##### DATA LISTING #####
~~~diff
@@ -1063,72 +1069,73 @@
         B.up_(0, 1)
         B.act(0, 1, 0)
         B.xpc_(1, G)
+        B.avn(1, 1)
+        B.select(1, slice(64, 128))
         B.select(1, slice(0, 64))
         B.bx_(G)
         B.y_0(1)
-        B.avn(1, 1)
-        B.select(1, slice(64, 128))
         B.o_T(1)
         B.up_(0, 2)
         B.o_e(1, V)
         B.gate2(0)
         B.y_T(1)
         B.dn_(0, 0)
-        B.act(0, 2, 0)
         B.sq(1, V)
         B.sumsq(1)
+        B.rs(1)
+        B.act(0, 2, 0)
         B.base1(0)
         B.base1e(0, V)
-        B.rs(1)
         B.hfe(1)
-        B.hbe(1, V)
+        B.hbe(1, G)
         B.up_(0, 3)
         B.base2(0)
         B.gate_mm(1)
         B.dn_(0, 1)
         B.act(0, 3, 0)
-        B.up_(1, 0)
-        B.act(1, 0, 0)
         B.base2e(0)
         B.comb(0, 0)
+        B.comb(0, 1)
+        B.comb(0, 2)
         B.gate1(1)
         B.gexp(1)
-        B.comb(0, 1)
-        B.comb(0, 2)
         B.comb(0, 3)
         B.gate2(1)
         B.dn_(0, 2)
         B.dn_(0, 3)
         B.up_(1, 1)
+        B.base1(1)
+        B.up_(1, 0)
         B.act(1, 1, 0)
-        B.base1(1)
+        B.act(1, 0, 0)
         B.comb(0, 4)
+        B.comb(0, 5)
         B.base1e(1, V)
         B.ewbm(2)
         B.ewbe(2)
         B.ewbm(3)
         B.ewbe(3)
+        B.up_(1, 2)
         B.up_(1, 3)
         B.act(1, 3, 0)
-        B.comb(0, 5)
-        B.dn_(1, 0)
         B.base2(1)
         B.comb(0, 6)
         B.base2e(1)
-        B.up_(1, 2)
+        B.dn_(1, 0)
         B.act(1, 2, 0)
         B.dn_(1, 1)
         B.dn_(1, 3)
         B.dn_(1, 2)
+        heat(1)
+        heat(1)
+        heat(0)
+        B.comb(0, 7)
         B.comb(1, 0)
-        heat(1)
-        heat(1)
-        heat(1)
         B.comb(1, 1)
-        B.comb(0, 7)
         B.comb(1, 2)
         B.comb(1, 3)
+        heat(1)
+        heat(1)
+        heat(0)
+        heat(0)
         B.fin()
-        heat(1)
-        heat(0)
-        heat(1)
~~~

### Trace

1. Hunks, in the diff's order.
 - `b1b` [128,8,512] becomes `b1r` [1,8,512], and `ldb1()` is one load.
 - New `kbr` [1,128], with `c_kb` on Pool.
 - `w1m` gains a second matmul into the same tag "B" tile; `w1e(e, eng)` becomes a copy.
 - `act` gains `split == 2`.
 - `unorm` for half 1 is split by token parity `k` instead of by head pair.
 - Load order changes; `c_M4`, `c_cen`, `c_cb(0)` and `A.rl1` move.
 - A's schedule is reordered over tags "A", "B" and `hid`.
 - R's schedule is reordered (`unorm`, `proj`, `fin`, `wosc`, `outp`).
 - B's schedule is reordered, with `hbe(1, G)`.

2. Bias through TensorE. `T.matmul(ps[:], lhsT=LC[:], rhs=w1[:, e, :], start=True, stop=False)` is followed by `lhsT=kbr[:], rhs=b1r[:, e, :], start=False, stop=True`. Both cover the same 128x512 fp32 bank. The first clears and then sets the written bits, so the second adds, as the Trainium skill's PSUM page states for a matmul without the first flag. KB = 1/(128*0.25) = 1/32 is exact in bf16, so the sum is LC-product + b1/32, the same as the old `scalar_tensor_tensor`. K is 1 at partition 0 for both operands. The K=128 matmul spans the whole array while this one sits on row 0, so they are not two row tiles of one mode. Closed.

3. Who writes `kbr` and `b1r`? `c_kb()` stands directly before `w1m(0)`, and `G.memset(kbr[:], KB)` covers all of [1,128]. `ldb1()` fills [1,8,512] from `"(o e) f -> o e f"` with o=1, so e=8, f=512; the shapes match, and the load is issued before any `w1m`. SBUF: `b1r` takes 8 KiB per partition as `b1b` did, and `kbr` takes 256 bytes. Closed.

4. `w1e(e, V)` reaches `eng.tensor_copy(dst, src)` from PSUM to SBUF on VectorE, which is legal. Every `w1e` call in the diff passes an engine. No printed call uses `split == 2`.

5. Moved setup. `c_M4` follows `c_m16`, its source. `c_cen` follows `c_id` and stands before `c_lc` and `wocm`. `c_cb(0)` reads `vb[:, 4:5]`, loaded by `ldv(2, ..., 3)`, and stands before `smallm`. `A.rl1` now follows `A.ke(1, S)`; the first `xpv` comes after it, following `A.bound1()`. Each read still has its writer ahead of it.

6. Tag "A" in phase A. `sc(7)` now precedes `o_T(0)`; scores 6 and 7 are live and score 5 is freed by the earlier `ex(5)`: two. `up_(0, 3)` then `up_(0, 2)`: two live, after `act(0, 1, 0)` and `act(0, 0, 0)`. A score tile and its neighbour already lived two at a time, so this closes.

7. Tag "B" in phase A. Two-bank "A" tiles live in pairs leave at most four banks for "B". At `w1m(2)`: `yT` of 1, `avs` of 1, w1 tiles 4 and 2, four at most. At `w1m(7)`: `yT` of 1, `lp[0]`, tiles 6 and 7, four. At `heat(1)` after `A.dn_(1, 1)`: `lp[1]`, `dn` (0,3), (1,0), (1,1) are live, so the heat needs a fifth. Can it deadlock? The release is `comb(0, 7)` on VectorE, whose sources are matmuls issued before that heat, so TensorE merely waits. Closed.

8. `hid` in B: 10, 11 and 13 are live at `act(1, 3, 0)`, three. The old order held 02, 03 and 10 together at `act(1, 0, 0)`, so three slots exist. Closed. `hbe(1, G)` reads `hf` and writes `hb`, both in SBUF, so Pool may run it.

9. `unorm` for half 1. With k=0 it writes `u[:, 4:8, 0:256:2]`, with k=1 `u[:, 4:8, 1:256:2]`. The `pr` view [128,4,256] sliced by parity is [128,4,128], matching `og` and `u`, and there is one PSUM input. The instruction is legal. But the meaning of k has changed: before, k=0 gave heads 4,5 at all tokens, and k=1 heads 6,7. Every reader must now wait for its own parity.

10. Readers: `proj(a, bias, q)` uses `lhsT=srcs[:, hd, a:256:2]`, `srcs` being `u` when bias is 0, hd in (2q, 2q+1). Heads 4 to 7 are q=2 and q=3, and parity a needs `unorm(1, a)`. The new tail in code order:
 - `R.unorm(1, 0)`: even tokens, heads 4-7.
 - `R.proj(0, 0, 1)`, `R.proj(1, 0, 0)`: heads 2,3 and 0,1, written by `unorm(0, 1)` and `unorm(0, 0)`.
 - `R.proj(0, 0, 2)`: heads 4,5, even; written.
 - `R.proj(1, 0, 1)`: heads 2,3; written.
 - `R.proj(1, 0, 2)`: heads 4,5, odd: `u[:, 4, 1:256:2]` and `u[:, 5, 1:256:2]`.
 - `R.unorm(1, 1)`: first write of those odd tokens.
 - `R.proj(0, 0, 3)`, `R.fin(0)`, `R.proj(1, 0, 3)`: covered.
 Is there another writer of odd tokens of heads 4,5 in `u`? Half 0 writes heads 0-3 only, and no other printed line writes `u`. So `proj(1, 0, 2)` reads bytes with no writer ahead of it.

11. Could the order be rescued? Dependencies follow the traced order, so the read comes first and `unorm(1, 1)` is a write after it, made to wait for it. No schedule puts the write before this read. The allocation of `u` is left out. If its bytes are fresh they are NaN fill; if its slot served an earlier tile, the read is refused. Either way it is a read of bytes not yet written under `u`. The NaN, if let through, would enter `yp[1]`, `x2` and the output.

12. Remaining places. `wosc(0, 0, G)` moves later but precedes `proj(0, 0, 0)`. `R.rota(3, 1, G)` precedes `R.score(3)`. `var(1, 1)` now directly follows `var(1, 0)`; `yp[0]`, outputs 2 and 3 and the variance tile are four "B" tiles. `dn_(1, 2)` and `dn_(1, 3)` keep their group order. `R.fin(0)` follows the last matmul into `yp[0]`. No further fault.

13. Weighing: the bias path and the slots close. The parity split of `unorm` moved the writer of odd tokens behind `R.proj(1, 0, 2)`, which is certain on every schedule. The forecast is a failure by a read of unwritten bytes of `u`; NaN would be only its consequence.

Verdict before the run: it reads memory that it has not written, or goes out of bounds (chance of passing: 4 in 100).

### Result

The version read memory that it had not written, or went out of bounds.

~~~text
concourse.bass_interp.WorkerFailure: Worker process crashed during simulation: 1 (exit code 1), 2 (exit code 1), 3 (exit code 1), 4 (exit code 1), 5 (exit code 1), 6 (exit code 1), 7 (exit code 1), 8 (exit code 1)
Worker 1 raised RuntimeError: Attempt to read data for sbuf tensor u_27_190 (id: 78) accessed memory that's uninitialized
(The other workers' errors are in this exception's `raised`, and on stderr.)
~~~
#####
* **AIM OF THE EXERCISE**: Print, from the entries above, the line with "- Load order", the line with "5. Moved setup." and all lines between them, exactly and with nothing else.

* **OUTPUT OF THE TASK**:
 - Load order changes; `c_M4`, `c_cen`, `c_cb(0)` and `A.rl1` move.
 - A's schedule is reordered over tags "A", "B" and `hid`.
 - R's schedule is reordered (`unorm`, `proj`, `fin`, `wosc`, `outp`).
 - B's schedule is reordered, with `hbe(1, G)`.

2. Bias through TensorE. `T.matmul(ps[:], lhsT=LC[:], rhs=w1[:, e, :], start=True, stop=False)` is followed by `lhsT=kbr[:], rhs=b1r[:, e, :], start=False, stop=True`. Both cover the same 128x512 fp32 bank. The first clears and then sets the written bits, so the second adds, as the Trainium skill's PSUM page states for a matmul without the first flag. KB = 1/(128*0.25) = 1/32 is exact in bf16, so the sum is LC-product + b1/32, the same as the old `scalar_tensor_tensor`. K is 1 at partition 0 for both operands. The K=128 matmul spans the whole array while this one sits on row 0, so they are not two row tiles of one mode. Closed.

3. Who writes `kbr` and `b1r`? `c_kb()` stands directly before `w1m(0)`, and `G.memset(kbr[:], KB)` covers all of [1,128]. `ldb1()` fills [1,8,512] from `"(o e) f -> o e f"` with o=1, so e=8, f=512; the shapes match, and the load is issued before any `w1m`. SBUF: `b1r` takes 8 KiB per partition as `b1b` did, and `kbr` takes 256 bytes. Closed.

4. `w1e(e, V)` reaches `eng.tensor_copy(dst, src)` from PSUM to SBUF on VectorE, which is legal. Every `w1e` call in the diff passes an engine. No printed call uses `split == 2`.

5. Moved setup. `c_M4` follows `c_m16`, its source. `c_cen` follows `c_id` and stands before `c_lc` and `wocm`. `c_cb(0)` reads `vb[:, 4:5]`, loaded by `ldv(2, ..., 3)`, and stands before `smallm`. `A.rl1` now follows `A.ke(1, S)`; the first `xpv` comes after it, following `A.bound1()`. Each read still has its writer ahead of it.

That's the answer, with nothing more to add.